Denham’s eyes began to droop.
‘Rex, that dossier…’
‘Yes, old boy…’
‘Why me…?’
The sound of Tom laughing approached from outside in the corridor. Rex stood up.
‘Almost forgot,’ he said, speaking around the stem of his pipe. ‘Hannah Liebermann is being kept at a sanatorium in Frankfurt called Klinik Pfanmuller. She’s allowed no visitors, so we may make of that what we will. Her parents are at home under house arrest. I’m sorry, that’s all we could discover… That was a splendid piece you wrote, by the way. Powerful stuff. But I fear not powerful enough to dent the steely heart of that regime…’
‘Then I’ll try harder… I’m not giving up.’
‘Yes, well, get some rest, old chap. I’ll see you when I’m next in town.’
T hree weeks later, on a bright day in the third week of September, Denham was discharged. Tom led him by the elbow up the steps of the house on Chamberlain Street, assuring him that he’d helped ‘old people’ with the Cub Scouts. Denham’s movements were slow and paid for with spasms of pain. He’d lost weight.
Eleanor had transformed the house. Swept it out and expelled the ghosts. The curtains in the windows were new, and there were flowers on the hall table.
‘Welcome home, Mr Denham,’ she said, taking off his hat and kissing him in the hall. He felt a soft twining around his leg and saw the amber eyes of a purring tabby looking up, a stray Eleanor had taken in.
He walked through the sunlit sitting room and into the drawing room, followed by Tom and the cat, taking in the changes, the smell of fresh paint and furniture wax.

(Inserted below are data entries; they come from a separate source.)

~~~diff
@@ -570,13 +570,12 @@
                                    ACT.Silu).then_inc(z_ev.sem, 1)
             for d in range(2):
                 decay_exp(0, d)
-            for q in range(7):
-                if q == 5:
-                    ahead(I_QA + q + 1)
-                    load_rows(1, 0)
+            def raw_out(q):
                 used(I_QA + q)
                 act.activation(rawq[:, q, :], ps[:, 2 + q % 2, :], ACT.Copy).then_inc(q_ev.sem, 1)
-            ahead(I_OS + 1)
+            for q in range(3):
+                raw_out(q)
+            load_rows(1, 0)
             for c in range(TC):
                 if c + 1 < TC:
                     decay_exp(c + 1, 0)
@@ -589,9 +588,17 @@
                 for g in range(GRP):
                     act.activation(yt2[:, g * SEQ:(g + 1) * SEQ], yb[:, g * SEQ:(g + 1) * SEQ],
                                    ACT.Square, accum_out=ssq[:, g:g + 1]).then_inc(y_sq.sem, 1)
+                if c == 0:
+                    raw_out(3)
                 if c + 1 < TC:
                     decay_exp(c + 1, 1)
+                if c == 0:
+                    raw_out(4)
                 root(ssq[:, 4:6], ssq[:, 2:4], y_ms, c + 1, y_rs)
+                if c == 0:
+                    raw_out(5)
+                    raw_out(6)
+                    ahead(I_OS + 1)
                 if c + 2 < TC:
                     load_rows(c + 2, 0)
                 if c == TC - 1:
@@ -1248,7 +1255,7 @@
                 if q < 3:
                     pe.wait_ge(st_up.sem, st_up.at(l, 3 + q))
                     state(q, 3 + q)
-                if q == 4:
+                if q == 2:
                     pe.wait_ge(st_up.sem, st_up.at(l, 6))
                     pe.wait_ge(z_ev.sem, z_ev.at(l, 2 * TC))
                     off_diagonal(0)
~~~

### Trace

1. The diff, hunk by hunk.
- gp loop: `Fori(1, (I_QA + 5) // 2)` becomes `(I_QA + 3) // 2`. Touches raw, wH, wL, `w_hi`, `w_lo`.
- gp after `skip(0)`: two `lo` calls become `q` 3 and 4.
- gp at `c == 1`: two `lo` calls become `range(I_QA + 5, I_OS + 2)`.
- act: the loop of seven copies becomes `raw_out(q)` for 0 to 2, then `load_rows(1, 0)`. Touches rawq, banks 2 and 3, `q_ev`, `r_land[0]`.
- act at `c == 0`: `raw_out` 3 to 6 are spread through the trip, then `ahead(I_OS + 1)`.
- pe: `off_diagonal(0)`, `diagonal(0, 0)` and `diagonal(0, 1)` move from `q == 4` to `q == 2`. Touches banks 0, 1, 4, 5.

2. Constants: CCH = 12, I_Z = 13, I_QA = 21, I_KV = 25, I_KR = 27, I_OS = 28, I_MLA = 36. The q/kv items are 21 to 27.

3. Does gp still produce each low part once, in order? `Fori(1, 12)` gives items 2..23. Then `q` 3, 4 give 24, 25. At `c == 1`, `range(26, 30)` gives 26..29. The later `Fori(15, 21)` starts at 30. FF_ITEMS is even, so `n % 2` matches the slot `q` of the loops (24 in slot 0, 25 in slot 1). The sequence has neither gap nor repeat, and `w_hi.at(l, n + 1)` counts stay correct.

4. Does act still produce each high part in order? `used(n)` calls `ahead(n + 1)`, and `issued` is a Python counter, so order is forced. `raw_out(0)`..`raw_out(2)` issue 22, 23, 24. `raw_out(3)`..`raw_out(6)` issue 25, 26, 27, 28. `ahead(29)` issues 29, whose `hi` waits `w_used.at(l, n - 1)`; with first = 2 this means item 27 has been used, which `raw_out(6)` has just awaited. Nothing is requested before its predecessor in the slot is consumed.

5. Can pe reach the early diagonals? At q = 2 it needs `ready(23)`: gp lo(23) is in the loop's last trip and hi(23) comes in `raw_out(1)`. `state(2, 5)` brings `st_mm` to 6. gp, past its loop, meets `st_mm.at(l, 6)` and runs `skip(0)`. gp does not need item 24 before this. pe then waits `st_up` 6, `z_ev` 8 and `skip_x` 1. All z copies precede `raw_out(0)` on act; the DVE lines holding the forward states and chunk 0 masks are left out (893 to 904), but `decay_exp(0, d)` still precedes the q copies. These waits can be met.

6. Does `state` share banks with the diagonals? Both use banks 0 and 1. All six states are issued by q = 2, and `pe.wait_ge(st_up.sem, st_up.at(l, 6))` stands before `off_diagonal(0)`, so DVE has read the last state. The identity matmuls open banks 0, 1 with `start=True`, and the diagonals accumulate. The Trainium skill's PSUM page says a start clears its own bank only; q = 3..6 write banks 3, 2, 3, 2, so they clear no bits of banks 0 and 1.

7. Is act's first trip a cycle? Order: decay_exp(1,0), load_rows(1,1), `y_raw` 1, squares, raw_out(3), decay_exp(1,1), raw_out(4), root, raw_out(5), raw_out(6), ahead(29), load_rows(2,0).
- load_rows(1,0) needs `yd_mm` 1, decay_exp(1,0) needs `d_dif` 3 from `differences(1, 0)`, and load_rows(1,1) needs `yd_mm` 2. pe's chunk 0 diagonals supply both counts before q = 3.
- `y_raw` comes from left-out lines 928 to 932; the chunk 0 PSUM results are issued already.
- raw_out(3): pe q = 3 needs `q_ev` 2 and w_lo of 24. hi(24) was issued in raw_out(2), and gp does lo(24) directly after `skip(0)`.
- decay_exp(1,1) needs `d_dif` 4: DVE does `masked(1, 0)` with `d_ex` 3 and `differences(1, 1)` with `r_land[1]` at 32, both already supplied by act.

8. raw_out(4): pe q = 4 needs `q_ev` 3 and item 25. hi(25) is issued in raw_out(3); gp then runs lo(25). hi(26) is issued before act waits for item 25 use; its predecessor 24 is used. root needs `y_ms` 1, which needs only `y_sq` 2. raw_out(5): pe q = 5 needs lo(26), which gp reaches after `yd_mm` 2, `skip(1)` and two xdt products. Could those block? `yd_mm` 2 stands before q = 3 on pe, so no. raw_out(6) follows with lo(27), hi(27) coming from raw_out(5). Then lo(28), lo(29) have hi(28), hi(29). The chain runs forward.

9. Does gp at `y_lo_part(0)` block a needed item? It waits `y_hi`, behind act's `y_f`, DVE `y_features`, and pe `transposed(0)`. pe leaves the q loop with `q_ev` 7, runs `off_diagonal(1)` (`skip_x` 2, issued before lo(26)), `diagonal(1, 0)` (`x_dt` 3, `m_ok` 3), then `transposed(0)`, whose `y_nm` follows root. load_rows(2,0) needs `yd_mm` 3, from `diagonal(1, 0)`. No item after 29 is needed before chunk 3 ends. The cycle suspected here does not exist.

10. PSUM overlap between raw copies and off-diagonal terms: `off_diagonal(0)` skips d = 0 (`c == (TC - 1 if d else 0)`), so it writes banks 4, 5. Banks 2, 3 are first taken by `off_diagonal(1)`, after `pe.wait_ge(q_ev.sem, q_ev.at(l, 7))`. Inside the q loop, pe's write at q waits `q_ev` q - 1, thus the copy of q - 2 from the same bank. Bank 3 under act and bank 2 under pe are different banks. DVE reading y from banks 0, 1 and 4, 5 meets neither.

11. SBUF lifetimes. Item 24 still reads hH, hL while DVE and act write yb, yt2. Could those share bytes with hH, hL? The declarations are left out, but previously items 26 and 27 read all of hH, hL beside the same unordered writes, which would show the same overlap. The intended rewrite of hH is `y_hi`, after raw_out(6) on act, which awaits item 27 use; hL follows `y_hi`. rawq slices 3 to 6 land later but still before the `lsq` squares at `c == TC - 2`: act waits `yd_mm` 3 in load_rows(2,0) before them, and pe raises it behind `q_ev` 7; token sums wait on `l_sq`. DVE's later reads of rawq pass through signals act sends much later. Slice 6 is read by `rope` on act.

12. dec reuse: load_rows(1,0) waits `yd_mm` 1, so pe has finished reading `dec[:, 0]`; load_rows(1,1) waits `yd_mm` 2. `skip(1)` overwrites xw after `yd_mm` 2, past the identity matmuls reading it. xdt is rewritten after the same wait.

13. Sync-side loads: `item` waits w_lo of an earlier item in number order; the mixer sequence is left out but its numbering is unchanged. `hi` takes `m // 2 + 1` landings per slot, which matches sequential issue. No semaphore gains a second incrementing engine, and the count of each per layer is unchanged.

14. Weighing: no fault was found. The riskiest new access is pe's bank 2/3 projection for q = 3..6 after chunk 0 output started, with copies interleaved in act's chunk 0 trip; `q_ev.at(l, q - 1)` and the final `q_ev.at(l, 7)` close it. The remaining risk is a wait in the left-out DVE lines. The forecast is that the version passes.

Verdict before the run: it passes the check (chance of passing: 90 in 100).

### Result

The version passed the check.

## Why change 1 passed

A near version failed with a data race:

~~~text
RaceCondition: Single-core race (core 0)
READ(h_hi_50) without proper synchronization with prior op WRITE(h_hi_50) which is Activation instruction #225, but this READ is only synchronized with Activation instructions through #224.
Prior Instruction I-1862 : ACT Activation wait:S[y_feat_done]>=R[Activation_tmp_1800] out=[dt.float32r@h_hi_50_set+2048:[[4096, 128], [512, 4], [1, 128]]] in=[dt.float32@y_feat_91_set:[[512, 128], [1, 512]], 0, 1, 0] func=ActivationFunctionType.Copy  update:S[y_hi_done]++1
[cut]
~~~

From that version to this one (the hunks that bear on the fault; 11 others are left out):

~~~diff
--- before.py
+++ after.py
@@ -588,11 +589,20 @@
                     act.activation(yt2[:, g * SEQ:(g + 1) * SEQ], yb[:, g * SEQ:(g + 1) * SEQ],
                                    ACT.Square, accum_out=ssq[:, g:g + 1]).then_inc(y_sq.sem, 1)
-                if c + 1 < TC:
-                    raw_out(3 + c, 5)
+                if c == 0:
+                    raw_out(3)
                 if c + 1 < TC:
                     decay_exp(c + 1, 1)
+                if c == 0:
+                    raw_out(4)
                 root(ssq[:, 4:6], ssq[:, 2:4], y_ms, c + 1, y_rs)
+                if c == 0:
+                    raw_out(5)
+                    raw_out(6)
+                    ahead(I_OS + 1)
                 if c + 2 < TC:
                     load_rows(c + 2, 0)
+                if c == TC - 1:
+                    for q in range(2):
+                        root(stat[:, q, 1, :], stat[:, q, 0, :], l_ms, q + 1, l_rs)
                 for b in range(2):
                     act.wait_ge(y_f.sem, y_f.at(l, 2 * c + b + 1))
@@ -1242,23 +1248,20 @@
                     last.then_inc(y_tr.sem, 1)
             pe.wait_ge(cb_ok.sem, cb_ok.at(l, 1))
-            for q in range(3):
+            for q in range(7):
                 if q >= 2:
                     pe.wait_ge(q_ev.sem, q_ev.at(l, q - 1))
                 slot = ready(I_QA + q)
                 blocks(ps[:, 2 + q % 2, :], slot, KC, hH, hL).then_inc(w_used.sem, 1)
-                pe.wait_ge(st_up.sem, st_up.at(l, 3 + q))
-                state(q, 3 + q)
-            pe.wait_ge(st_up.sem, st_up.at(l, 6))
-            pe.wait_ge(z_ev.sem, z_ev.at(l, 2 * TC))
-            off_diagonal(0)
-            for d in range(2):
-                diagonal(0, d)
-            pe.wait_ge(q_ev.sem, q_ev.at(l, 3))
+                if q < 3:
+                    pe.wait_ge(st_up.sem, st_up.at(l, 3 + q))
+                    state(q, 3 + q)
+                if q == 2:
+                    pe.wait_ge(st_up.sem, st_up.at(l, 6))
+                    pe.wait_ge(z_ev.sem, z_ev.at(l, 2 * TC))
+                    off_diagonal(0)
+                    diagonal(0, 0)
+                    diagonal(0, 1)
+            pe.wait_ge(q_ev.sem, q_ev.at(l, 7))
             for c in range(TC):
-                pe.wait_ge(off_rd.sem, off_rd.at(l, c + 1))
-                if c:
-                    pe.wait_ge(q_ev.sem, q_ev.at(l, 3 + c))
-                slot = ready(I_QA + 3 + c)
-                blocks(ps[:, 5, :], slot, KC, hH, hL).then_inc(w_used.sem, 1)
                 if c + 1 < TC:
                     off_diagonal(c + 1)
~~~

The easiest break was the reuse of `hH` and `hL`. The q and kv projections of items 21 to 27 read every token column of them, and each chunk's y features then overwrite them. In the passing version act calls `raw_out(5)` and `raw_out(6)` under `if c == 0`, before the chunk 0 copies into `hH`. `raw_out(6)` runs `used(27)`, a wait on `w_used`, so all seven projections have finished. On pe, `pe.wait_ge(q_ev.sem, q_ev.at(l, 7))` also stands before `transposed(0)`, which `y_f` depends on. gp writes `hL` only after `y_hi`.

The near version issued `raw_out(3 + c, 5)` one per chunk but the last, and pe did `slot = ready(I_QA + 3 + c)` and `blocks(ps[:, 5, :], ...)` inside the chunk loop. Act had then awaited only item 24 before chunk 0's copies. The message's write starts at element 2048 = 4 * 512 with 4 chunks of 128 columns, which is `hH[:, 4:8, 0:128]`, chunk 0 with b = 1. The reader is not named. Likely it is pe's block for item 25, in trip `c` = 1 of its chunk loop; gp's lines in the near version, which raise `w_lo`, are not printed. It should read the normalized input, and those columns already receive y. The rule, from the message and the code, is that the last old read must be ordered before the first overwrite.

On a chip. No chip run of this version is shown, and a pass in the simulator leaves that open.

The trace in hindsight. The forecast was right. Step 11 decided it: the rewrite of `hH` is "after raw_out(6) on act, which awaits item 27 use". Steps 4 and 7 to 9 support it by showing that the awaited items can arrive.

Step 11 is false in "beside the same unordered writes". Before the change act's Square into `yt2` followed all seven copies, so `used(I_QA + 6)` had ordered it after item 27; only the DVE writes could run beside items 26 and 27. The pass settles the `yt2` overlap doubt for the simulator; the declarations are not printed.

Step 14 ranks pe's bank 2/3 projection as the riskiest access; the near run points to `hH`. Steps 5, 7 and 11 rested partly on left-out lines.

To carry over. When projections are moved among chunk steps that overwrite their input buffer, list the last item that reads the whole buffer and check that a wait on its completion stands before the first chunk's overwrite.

Years of living in dingy Berlin tenements had not prepared him for this. A lump rose in his throat.
He stopped in front of a dark mirror in the drawing room, his arm around Tom’s small shoulders, and looked at his reflection. His Berlin wounds were healing, with only the ghost of a scar likely on his brow and beneath his eye, but with a livid, uglier scar cutting down his right cheek from the corner of his eye to the side of his mouth.